Le gouvernement par la peur ne date pas d’hier. Dans le petit État où se déroule La Chartreuse de Parme, tout le monde vit dans la peur, à commencer par le prince Ranuce-Ernest IV qui regarde chaque soir sous son lit pour vérifier qu’aucun assassin ne s’y cache et « dépense un million, ce qui à Parme est comme quatre millions à Milan, pour avoir une bonne police ». Pour fuir cette police et les espions, pour chercher refuge dans les États voisins, en Lombardie, dans les territoires tenus par l’Autriche, ou plus loin, à Naples, en Suisse, en France, on passe les frontières en tremblant, muni de passeports vrais ou faux. Les principaux personnages vivent dans la peur : la si belle et fine duchesse Sanseverina craint pour son neveu Fabrice ; le comte Mosca, Premier ministre qui, comme le banquier Leuwen, (le père de Lucien), participe à la corruption du monde avec une distance ironique, a peur que les manigances de ses ennemis ne lui coûtent son poste, voire pire. Seul le héros principal – et le terme de héros est à prendre au sens fort – n’a jamais peur. Du champ de bataille de Waterloo jusqu’à la chartreuse où il se retire pour finir, Fabrice del Dongo traverse les pires dangers « avec la mine la plus fière et la plus noble ». Il lui arrive même d’y plonger volontairement – quand, pour revoir les yeux de celle qu’il aime, il retourne dans la terrible tour-prison où l’on cherche à l’empoisonner. Telle est la morale de ce livre – qui n’en expose évidemment aucune –, l’éloge d’une forme de vie ignorant la peur.

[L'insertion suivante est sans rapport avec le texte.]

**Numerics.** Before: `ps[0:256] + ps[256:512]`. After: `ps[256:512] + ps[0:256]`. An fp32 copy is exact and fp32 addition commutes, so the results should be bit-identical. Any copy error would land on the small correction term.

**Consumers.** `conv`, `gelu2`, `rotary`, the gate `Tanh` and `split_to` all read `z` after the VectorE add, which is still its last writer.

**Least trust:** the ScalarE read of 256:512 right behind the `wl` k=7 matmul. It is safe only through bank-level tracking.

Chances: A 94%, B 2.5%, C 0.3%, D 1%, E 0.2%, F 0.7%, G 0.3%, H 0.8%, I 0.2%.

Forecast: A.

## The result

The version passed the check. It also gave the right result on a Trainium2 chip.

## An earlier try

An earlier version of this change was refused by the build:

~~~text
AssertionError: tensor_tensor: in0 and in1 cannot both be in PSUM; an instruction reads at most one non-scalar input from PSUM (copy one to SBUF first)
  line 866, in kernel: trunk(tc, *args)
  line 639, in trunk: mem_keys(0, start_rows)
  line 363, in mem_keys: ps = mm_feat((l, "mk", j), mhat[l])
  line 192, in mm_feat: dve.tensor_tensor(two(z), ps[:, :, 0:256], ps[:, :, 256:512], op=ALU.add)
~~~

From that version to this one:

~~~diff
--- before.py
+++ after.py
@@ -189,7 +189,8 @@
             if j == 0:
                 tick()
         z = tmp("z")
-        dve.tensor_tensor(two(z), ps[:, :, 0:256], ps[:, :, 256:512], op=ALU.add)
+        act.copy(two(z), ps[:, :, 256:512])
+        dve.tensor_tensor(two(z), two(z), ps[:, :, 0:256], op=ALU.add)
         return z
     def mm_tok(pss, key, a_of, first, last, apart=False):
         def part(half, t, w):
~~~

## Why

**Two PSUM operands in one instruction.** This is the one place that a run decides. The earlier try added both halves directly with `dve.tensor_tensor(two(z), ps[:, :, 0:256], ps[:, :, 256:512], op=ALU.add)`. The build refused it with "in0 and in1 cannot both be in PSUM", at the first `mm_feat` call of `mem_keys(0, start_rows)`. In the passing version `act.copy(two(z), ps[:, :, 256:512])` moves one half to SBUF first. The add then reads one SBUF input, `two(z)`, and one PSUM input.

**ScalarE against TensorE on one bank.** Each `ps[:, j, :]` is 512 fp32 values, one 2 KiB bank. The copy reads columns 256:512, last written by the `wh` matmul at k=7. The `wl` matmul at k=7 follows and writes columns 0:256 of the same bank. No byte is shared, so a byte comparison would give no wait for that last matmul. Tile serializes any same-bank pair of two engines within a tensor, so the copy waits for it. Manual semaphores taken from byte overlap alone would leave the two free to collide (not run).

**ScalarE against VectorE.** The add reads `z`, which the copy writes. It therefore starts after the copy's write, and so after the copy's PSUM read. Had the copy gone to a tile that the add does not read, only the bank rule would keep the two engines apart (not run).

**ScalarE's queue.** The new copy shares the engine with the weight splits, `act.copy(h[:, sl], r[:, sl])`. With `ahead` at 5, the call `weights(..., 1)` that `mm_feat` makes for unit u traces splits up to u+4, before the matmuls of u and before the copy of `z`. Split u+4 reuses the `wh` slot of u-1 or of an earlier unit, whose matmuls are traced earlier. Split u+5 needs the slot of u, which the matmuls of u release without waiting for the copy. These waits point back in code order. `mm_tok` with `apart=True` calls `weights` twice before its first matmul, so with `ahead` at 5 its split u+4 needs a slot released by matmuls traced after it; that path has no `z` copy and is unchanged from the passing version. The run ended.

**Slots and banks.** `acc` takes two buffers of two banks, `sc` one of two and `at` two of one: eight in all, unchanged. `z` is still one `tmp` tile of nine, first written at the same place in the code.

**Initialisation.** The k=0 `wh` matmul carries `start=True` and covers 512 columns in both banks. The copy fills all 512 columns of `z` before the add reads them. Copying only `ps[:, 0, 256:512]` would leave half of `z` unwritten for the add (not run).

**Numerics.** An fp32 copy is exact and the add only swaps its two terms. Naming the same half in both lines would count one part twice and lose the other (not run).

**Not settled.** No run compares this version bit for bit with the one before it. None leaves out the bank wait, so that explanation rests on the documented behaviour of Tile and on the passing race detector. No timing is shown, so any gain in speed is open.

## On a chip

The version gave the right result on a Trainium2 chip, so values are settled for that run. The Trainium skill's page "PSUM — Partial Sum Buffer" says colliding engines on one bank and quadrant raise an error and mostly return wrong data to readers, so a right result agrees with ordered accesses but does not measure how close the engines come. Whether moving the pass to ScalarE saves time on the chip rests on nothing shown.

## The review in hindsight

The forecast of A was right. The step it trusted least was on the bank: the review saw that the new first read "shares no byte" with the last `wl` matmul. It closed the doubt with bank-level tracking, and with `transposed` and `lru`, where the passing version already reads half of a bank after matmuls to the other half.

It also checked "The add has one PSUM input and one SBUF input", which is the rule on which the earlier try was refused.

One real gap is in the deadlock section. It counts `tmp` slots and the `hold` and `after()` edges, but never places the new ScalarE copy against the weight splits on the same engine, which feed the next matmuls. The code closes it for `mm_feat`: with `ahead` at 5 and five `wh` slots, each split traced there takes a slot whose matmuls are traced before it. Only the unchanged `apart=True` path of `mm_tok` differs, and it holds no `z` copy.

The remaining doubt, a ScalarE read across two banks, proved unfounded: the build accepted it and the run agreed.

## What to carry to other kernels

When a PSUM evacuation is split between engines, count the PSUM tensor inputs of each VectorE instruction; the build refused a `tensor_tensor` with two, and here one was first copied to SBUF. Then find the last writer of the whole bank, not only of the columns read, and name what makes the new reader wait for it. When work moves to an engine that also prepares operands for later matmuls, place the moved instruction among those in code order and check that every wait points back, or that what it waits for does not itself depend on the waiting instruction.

Un autre chef-d’œuvre montre où peut mener une peur collective et irrationnelle : The Chase (La poursuite impitoyable), film d’Arthur Penn qui date de 1966, avec les jeunes Marlon Brando, Robert Redford et Jane Fonda. Dans une petite ville du Texas, la nouvelle se répand qu’un fils du pays s’est évadé du pénitencier voisin. Des petits vieux prennent peur, l’inquiétude et l’excitation se propagent chez les ivrognes des bars, dans une grande fête où sont réunis les pires racistes de la ville, et dans un mouvement d’hystérie collective, c’est toute la population qui décroche ses fusils et se met en chasse. Le shérif (Brando) qui cherche à rétablir le calme est roué de coups mais il parvient pourtant à mettre la main sur le fugitif (Redford) avant la meute, au milieu des flammes et des coups de feu. L’affaire se termine mal et dans le dernier plan, on voit Brando, la gueule pleine de pansements, abandonner la ville dans la vieille voiture où il a entassé ses pauvres paquets. C’est la morale complémentaire de celle de La Chartreuse de Parme : empêchons les canailles de nous imposer le ministère de la peur.